PROBLEM
Of the material below, only the lines from the line containing "7. Scalar step" down to the line containing "8. Steps 1 to" belong in the answer, written out exactly.

DATASET

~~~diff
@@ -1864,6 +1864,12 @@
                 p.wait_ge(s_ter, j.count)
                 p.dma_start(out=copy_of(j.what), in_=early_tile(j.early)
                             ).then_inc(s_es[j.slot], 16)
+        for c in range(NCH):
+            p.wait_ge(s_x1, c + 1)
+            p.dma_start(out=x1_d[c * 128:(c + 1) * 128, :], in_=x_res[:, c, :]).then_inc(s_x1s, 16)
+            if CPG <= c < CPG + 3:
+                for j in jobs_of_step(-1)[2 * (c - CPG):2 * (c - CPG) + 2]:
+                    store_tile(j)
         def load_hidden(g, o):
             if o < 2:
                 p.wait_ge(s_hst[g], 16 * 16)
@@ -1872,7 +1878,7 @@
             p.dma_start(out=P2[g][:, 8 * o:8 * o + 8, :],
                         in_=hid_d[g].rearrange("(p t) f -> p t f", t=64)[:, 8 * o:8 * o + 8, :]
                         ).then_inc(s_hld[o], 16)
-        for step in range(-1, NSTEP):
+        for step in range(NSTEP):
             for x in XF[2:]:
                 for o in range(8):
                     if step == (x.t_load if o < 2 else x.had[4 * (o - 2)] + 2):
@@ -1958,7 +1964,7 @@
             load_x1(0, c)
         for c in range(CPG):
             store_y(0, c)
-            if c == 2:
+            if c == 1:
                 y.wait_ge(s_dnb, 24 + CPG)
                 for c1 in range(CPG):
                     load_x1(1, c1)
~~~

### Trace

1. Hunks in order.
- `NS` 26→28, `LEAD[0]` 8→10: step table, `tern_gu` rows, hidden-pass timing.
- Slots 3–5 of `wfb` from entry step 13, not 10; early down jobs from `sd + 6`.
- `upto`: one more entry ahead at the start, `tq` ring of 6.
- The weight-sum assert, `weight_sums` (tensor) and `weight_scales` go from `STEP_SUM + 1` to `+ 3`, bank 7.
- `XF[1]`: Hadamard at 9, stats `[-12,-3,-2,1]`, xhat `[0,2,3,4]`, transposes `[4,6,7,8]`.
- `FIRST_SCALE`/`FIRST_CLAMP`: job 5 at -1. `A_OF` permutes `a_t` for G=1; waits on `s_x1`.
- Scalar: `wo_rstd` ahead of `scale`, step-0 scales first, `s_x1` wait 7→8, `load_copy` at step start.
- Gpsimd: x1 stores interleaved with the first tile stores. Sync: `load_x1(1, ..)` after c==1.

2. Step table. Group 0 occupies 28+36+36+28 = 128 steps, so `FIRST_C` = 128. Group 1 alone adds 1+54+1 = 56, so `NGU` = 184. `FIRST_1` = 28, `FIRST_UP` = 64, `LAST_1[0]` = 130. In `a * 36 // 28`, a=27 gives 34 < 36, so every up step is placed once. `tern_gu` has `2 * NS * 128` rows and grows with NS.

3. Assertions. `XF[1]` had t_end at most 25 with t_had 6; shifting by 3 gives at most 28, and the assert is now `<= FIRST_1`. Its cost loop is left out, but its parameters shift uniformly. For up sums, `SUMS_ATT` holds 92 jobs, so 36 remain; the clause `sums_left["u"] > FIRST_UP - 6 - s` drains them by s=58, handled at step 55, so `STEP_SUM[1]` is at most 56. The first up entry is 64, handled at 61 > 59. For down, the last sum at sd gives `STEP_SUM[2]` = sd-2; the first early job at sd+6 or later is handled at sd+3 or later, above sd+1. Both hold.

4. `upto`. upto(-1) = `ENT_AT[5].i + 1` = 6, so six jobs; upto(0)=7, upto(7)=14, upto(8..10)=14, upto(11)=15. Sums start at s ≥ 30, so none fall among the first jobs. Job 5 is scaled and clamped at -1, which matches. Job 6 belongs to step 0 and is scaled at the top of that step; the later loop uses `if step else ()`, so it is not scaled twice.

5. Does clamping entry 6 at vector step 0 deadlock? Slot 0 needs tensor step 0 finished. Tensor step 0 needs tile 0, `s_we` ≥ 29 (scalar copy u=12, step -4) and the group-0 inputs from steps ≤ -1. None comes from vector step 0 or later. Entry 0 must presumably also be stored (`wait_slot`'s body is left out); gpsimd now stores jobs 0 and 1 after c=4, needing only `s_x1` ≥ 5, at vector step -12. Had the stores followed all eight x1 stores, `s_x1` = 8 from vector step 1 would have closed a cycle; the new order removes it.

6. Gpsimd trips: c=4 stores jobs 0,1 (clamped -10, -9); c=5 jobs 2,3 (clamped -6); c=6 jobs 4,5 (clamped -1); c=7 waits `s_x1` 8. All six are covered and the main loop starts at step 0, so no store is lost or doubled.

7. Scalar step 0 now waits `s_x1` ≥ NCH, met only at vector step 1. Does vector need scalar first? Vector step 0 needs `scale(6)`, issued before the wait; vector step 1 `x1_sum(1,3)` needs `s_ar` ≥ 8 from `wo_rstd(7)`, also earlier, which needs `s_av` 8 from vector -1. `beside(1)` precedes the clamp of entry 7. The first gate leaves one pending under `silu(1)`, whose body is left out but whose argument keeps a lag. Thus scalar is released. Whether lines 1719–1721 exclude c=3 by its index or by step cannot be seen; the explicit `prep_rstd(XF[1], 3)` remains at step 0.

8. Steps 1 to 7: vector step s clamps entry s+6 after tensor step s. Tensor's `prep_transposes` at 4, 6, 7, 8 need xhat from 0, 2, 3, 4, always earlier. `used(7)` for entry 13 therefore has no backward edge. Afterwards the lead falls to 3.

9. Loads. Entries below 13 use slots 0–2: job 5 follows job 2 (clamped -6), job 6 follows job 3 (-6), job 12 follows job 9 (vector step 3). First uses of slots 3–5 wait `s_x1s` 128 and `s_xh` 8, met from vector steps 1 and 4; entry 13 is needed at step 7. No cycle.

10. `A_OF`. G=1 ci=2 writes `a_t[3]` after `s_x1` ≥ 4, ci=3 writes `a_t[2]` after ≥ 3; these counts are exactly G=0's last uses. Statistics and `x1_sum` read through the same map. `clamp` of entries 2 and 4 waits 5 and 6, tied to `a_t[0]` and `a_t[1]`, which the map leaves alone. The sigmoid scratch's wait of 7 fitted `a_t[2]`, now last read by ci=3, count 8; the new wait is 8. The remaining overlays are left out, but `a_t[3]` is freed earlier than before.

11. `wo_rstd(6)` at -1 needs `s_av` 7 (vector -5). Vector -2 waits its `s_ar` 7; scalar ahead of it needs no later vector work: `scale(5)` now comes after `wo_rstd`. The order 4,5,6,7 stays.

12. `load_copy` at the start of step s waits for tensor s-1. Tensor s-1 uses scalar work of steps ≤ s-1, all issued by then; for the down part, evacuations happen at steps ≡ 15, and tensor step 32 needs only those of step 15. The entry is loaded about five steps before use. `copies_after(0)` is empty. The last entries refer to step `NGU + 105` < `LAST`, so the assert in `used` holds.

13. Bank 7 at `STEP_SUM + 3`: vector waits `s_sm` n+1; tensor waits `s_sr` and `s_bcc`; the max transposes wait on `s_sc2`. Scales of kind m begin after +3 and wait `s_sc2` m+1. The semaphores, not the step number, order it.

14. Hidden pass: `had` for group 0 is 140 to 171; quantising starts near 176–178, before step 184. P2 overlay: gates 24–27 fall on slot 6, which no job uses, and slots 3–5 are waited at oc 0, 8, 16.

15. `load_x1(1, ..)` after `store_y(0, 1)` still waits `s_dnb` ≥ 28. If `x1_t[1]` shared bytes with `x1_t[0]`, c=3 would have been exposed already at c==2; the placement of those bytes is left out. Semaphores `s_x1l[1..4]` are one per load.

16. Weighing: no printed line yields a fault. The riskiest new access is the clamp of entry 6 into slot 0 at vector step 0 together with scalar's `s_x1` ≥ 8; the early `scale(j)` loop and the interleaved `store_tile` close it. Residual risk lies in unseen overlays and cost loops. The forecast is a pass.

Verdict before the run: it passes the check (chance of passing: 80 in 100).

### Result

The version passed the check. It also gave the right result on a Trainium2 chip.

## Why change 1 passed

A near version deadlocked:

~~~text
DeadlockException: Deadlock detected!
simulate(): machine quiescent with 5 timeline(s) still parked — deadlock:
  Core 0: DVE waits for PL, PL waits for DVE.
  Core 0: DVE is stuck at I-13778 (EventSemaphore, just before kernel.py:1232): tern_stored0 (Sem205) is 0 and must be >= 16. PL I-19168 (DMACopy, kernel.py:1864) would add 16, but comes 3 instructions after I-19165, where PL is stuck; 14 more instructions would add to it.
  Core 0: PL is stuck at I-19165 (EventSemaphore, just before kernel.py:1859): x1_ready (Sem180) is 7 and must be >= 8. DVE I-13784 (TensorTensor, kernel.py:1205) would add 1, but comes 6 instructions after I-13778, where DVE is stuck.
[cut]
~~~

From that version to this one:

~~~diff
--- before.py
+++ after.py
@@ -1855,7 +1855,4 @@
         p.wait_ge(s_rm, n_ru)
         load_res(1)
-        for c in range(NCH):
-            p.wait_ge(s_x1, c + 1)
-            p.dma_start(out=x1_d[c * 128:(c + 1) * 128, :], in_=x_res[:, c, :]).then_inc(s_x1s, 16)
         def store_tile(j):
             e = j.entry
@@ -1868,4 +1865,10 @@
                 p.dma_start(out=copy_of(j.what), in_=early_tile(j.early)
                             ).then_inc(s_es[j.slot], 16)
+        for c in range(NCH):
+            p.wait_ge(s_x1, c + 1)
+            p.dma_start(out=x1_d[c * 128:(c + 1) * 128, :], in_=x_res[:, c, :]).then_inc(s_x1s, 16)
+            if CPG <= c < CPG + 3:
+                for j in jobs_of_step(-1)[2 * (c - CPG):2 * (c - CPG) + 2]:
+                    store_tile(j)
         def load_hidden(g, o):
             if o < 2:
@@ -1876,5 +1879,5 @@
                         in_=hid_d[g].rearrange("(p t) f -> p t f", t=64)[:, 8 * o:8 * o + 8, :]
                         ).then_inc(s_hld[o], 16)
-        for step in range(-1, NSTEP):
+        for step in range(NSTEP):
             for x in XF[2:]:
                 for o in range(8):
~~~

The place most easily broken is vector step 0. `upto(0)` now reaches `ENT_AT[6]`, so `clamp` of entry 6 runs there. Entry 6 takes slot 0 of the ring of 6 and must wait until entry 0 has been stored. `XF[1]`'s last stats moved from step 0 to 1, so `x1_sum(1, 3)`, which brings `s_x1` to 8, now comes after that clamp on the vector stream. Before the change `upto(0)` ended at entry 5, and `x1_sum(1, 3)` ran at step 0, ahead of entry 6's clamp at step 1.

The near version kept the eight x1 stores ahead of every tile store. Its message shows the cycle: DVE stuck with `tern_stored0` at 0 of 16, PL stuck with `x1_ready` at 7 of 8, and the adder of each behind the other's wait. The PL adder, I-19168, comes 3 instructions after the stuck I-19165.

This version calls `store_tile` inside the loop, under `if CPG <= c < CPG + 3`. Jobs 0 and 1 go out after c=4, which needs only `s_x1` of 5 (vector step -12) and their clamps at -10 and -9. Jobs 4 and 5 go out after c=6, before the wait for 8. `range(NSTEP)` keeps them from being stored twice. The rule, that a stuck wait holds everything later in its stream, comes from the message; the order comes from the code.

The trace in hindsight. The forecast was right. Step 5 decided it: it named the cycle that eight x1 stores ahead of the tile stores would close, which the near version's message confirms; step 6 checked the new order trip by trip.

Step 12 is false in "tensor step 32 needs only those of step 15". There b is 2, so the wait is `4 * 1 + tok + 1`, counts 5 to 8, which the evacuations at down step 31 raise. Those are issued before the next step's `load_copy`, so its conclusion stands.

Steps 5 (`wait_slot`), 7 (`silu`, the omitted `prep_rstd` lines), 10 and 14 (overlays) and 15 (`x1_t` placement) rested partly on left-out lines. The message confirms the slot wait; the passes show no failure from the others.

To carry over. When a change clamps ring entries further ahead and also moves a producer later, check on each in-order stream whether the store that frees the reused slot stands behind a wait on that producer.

EXERCISE RESULT
7. Scalar step 0 now waits `s_x1` ≥ NCH, met only at vector step 1. Does vector need scalar first? Vector step 0 needs `scale(6)`, issued before the wait; vector step 1 `x1_sum(1,3)` needs `s_ar` ≥ 8 from `wo_rstd(7)`, also earlier, which needs `s_av` 8 from vector -1. `beside(1)` precedes the clamp of entry 7. The first gate leaves one pending under `silu(1)`, whose body is left out but whose argument keeps a lag. Thus scalar is released. Whether lines 1719–1721 exclude c=3 by its index or by step cannot be seen; the explicit `prep_rstd(XF[1], 3)` remains at step 0.

8. Steps 1 to 7: vector step s clamps entry s+6 after tensor step s. Tensor's `prep_transposes` at 4, 6, 7, 8 need xhat from 0, 2, 3, 4, always earlier. `used(7)` for entry 13 therefore has no backward edge. Afterwards the lead falls to 3.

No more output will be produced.